Bien sûr, le master d’Explosion imminente, même s’il est tout à fait propre, stable et bien encodé, ne tient naturellement pas la comparaison pour de simples raisons « esthétiques » – mais les cinéphiles préférant Explosion imminente à Crazy six (cela doit exister!) tout autant que les fans de Steven Seagal les plus complétistes seront ravis de constater un bon upgrade HD sur le film de 2001 qui, si notre mémoire est bonne, représentait le premier DTV de Saumon agile, et marquait donc, comme dans le cas de Pyun, un tournant dans sa carrière.

Dans la section suppléments, on trouvera tout d’abord, comme on l’indiquait en introduction, deux présentations des films signées Nicolas Rioult, collaborateur régulier de DVDVision à la grande époque de cette revue, mais également de L’écran fantastique, de Premiere ou de Brazil.

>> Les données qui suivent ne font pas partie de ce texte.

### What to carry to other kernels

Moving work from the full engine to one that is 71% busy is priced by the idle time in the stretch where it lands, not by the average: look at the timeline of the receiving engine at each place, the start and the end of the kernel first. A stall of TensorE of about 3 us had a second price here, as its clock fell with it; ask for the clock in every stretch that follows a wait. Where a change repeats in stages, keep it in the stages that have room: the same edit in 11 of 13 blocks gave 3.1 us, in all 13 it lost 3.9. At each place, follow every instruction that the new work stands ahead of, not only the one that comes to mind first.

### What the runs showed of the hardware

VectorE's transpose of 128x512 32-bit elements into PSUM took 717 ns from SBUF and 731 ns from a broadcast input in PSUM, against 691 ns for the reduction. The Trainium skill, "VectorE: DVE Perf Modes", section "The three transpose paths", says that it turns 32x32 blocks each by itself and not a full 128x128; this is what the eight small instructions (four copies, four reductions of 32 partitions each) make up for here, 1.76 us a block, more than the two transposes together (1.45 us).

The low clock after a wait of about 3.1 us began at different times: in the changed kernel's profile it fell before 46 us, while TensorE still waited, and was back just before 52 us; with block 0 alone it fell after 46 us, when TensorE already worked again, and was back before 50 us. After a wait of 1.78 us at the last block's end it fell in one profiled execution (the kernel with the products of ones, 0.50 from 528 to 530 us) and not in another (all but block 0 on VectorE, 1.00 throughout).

Il est également l’auteur du bouquin Starfix, histoire d’une revue, réédition d’un texte écrit à l’époque du fanzine Phantom. Grand amateur d’Albert Pyun, il défend ses convictions avec ferveur, dressant des passerelles entre le film d’Albert Pyun et d’autres films tels que L’ange bleu de Josef von Sternberg ou In the mood for love de Wong Kar-Wai. Crazy six aura également droit à une galerie de photos contenant notamment un track listing de tous les passages musicaux du film, tandis qu’en bonus d’Explosion imminente, on trouvera un intéressant commentaire audio d’Albert Pyun et Paul Rosenblum (VOST), durant lequel on découvre un cinéaste vaguement gêné, évoquant ses idées de mise en scène malheureusement avortées et le fait d’avoir du « remonter » le film à partir d’autres longs-métrages de l’écurie Nu Image. Du beau travail éditorial pour un nouveau Blu-ray indispensable !

1 COMMENTAIRE

  1. Quel plaisir de lire un article comme celui-ci, détaillé, renseigné et passionné. Ca change effectivement drastiquement des « critiques » ridicules et surtout insupportables que j’ai pu lire concernant le 1er bipack, évoquant plus la vie inintéressante au possible de ces bloggeurs que les films en eux-mêmes… On attend avec impatience un 3ème bipack, qui nous proposerait en HD (soyons fous) KNIGHTS, KICKBOXER 2-4, ou encore l’excellent ADRENALINE.